So, back to the 80 Pages of Crap. There were a few writing books that I was into when all of this started. A friend of mine had taken me through The Artist's Way, as I mentioned before. Also, an amazing book that I would recommend for anyone who reads words, Bird by Bird by Anne Lamott. My copy is now battered and coffee stained, the spine nearly rendered useless. I return to it a lot, especially when I need to be reminded of what's really important in all of this.
One of the suggestions she gives is to write your life. That's how I started. Only, in order to garner freedom from my repressed, egocentric, (again) uptight personality, there were some things I had to do to feel safe.
1. I had to change names in order to protect the guilty. Some of you who will read this blog were so named. I still have the legend on a 3X5 card so I could remember what name I had given who. If you think you made the cut, let me know and I'll tell you what your alias was. I don't know why I did this. No one was going to see it, at least not initially. I just went with the impulse to protect myself at all costs, so I could get something on the page.
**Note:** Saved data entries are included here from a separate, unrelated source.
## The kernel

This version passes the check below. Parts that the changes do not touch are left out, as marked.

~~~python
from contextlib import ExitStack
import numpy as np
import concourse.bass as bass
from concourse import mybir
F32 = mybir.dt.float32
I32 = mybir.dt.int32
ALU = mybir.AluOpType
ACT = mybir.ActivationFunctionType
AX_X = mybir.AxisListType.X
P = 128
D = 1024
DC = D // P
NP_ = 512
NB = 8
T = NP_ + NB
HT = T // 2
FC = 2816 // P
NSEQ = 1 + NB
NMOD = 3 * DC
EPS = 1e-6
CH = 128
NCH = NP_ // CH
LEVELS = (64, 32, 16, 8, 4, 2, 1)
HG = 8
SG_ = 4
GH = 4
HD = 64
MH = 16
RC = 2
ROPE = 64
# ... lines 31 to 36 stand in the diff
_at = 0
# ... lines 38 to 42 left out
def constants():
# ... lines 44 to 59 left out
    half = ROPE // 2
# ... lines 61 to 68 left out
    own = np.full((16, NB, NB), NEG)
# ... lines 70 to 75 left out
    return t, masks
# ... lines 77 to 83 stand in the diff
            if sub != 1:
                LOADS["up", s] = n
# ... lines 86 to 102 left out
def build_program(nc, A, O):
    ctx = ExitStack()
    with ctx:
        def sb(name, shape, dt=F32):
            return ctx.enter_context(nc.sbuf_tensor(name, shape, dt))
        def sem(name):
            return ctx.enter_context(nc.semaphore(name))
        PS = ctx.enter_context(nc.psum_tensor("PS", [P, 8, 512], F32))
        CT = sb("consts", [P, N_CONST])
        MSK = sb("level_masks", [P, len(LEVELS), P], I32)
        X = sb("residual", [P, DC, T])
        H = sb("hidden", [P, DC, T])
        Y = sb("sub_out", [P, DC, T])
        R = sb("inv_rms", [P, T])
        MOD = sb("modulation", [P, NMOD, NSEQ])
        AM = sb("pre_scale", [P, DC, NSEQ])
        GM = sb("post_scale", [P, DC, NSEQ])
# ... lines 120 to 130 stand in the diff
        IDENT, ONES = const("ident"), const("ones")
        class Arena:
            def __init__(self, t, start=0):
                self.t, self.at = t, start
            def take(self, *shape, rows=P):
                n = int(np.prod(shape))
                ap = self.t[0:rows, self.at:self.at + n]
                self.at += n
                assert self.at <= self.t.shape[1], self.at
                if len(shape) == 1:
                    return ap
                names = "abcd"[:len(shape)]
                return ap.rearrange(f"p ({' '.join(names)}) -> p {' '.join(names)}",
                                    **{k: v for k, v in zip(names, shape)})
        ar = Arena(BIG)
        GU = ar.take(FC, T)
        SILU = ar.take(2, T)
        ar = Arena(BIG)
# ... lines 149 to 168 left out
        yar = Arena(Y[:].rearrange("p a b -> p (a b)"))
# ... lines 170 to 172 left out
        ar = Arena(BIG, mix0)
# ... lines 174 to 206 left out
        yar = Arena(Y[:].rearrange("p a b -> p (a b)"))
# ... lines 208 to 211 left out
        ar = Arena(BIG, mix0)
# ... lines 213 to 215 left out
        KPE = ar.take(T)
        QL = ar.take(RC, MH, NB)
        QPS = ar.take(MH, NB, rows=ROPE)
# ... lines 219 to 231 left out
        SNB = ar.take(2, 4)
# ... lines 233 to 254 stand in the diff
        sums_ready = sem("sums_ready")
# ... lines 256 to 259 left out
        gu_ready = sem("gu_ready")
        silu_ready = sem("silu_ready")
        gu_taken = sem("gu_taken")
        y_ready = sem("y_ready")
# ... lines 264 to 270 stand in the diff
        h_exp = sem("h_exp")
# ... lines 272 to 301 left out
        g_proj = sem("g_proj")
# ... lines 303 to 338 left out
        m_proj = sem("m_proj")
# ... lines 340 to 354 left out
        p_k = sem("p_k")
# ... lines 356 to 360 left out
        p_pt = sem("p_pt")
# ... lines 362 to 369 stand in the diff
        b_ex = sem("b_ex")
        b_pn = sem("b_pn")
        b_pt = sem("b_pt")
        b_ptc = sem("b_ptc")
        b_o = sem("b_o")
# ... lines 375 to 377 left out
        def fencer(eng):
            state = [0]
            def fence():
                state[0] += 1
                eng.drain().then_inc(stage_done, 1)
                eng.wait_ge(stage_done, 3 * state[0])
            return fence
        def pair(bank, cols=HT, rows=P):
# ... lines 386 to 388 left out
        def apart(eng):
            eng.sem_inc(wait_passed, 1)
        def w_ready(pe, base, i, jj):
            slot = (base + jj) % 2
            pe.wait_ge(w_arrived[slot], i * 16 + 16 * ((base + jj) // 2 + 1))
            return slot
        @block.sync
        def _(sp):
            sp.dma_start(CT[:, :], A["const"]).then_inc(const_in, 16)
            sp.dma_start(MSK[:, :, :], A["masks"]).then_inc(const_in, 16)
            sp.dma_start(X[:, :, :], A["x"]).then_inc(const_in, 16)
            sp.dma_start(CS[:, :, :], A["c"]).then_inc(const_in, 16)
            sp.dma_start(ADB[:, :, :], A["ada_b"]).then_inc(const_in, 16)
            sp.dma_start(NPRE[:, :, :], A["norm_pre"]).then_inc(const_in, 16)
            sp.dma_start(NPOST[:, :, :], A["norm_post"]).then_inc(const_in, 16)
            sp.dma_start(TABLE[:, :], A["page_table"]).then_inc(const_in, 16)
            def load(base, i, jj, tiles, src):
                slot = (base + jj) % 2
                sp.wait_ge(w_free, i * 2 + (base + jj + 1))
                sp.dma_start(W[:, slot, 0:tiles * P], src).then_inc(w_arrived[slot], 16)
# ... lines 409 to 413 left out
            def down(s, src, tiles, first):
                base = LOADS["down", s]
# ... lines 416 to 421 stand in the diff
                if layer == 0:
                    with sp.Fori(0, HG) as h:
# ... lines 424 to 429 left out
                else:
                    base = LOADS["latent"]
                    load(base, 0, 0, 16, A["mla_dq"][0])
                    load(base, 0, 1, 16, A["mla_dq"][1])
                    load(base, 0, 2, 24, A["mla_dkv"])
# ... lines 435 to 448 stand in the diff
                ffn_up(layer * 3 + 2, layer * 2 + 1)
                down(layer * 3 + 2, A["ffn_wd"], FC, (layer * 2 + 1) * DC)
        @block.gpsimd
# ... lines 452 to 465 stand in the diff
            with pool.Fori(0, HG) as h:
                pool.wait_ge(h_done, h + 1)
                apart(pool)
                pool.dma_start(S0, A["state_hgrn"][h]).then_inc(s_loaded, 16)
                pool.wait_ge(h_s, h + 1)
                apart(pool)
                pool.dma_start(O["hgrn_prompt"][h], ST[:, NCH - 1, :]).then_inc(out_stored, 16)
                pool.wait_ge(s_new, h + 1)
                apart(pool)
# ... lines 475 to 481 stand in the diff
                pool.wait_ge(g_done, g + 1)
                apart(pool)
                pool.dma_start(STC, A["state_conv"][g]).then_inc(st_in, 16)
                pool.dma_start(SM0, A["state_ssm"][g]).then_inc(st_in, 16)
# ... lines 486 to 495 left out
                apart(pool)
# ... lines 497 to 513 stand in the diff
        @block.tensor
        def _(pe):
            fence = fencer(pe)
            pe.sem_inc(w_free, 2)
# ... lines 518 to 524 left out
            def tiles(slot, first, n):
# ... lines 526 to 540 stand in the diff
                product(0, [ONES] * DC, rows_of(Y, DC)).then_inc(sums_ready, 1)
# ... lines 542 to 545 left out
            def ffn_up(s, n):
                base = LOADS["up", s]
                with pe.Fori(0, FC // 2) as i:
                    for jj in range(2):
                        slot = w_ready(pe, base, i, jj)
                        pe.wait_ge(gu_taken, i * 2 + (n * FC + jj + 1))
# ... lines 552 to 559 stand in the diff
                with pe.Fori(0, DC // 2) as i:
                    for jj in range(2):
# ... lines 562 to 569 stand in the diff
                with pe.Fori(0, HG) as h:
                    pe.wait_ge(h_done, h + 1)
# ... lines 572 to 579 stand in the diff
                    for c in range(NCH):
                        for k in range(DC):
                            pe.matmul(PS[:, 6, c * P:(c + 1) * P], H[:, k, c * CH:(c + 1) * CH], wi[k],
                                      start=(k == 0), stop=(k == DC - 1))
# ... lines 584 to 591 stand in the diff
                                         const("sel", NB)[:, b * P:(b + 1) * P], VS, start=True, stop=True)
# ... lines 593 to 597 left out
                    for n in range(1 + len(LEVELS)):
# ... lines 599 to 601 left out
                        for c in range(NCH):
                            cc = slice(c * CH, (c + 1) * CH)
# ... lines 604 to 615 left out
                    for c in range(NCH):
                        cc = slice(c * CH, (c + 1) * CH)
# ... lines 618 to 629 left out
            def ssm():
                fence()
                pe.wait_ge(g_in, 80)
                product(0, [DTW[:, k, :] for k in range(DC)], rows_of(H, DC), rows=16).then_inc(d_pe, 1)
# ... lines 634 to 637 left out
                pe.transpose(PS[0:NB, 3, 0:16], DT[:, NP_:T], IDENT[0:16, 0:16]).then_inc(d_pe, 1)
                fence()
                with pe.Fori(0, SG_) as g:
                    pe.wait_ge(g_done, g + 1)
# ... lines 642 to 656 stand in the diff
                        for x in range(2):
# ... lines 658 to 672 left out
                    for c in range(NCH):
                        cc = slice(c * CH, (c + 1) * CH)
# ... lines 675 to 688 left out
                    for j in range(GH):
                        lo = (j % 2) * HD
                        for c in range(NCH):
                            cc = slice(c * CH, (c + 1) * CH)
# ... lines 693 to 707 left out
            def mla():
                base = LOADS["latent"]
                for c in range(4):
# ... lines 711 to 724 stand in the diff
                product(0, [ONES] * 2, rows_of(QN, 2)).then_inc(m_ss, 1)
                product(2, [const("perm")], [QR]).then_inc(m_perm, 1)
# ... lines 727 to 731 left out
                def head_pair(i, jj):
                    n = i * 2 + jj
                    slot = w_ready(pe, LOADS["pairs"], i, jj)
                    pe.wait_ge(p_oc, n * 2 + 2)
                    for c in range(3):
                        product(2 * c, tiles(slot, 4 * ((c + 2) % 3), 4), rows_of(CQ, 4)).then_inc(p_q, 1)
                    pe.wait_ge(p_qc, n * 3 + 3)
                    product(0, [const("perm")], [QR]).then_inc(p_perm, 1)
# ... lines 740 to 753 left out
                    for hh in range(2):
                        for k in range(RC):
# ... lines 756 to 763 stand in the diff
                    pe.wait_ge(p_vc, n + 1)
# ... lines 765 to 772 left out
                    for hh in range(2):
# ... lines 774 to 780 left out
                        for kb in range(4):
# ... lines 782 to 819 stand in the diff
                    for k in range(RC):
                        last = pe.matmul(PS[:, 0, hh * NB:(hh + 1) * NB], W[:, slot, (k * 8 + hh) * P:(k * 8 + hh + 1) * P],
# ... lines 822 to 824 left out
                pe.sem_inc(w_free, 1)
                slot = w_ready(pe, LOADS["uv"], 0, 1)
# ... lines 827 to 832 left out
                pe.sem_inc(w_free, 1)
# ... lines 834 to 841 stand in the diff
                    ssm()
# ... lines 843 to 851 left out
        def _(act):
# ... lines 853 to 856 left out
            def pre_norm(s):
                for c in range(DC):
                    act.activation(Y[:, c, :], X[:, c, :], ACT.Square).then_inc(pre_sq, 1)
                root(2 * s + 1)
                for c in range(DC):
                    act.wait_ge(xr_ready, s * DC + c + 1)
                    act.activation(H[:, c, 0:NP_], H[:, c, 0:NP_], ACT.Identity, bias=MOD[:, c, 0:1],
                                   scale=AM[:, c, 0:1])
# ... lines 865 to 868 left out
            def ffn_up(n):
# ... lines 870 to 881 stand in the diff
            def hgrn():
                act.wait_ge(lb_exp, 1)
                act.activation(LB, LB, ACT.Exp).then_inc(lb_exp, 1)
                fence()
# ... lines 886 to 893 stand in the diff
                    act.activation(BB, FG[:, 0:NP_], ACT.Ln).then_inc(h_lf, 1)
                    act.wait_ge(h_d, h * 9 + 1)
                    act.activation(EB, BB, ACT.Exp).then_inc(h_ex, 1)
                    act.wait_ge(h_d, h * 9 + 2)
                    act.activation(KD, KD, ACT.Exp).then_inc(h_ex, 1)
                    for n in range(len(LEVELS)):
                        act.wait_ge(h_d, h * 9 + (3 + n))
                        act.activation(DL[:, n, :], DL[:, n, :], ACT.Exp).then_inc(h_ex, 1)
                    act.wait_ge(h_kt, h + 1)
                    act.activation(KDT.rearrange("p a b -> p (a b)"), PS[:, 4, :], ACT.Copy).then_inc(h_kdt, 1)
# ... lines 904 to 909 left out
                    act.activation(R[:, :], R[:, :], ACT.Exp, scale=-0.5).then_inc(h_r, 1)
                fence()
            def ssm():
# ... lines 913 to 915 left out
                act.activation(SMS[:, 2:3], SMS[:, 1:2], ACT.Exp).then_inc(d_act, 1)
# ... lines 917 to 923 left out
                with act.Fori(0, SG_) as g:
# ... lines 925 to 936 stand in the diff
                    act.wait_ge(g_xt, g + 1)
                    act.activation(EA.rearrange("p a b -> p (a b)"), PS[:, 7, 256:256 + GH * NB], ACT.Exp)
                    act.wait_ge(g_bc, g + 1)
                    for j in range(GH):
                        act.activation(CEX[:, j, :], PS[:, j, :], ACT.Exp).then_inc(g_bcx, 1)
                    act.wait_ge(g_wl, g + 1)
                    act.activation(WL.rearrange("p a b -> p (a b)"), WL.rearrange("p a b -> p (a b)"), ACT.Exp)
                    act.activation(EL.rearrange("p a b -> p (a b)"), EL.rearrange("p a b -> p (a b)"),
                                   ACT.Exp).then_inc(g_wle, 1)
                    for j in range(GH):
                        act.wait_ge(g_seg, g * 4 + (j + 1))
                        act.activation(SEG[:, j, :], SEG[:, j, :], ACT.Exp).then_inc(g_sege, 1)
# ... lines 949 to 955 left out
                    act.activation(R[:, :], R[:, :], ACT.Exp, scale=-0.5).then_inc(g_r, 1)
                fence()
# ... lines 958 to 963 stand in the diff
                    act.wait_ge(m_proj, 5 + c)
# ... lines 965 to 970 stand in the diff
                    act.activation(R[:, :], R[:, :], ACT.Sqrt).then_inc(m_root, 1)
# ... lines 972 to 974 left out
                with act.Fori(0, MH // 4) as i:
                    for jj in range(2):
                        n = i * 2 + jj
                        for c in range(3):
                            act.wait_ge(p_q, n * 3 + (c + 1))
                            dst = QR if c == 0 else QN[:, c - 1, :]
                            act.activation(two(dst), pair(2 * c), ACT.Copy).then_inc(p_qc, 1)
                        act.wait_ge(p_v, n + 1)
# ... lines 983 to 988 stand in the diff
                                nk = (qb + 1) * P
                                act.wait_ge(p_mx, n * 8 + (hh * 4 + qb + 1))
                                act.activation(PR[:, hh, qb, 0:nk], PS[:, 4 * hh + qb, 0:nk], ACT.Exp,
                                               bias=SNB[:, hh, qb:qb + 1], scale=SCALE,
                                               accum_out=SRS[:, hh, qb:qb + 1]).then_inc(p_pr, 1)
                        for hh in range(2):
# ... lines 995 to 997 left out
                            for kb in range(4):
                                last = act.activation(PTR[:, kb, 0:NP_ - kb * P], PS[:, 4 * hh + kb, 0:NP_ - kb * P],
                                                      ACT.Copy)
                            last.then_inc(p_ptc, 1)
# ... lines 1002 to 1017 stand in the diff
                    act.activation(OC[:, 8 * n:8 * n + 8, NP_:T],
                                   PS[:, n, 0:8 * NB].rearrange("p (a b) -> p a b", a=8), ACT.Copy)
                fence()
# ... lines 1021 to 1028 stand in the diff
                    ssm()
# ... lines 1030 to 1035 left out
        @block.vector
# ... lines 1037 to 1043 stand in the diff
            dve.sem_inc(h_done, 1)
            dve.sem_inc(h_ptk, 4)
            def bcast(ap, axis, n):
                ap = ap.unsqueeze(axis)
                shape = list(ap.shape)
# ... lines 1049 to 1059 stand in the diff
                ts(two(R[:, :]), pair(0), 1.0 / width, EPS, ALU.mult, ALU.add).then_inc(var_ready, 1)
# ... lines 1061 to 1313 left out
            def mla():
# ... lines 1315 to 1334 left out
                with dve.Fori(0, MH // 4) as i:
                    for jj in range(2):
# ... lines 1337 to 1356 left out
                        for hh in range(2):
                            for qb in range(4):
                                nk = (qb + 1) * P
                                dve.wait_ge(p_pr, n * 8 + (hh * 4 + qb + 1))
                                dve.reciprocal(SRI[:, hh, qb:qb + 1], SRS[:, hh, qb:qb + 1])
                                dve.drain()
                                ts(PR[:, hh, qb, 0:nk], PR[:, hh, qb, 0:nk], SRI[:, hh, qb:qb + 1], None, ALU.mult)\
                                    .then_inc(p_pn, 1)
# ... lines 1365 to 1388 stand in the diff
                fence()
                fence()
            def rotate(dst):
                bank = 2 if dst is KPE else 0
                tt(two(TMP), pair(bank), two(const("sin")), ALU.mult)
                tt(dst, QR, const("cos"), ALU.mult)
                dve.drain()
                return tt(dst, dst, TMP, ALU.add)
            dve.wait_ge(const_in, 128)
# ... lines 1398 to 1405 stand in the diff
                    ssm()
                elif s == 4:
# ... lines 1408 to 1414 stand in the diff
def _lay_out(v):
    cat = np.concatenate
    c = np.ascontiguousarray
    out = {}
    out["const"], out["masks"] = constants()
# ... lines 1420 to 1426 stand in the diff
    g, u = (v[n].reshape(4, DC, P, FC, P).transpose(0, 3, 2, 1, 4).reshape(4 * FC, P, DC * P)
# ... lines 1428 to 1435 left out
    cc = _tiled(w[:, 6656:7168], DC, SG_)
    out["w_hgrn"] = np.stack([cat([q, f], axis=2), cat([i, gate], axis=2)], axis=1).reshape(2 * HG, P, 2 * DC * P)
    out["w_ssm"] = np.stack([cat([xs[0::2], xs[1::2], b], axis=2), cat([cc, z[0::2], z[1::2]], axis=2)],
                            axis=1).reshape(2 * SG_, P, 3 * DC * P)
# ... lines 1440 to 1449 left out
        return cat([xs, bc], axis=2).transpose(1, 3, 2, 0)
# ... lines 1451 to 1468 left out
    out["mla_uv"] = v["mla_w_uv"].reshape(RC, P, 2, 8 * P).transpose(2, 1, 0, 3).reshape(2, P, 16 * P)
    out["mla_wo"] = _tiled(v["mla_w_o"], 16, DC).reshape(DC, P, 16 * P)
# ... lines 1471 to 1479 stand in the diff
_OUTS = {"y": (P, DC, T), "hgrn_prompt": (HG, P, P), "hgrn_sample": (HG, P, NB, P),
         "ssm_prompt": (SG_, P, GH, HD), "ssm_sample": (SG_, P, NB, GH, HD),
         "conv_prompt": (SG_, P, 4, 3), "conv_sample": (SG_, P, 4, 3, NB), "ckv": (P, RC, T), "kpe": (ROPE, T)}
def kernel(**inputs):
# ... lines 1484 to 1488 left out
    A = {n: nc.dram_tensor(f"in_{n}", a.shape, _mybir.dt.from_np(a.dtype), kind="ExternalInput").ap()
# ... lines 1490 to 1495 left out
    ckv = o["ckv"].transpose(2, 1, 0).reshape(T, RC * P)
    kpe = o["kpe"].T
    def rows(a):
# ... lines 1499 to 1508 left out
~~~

2. I set myself up in the only room in our house that wasn't a bedroom or a bathroom yet had a door – the laundry room. It's a big laundry room, but I still had to jump over my “desk” in order to get to the chair. The screen of my computer and my back were to the wall. That's all I cared about. It didn't matter what kind of gymnastics I had to perform in order to get there.
3. Maybe most importantly, like Ms. Lamott says, I had to give myself permission to write crap.
And I did. It was crap, but it was necessary.
I wrote with as much honesty as I could muster, even when it was painful. I wrote religiously, obsessively, in a committed, disciplined way until I was ready to put down in black and white the ugly ugly underbelly of my life. I wrote the truth about the horrible things that happened to me and, more importantly, the horrible things I did to myself. After I wrote about losing my virginity, I had to call my best friend. I remembered that I had broken my own heart, and when I wrote about it truthfully and with some distance, I could see that clearly.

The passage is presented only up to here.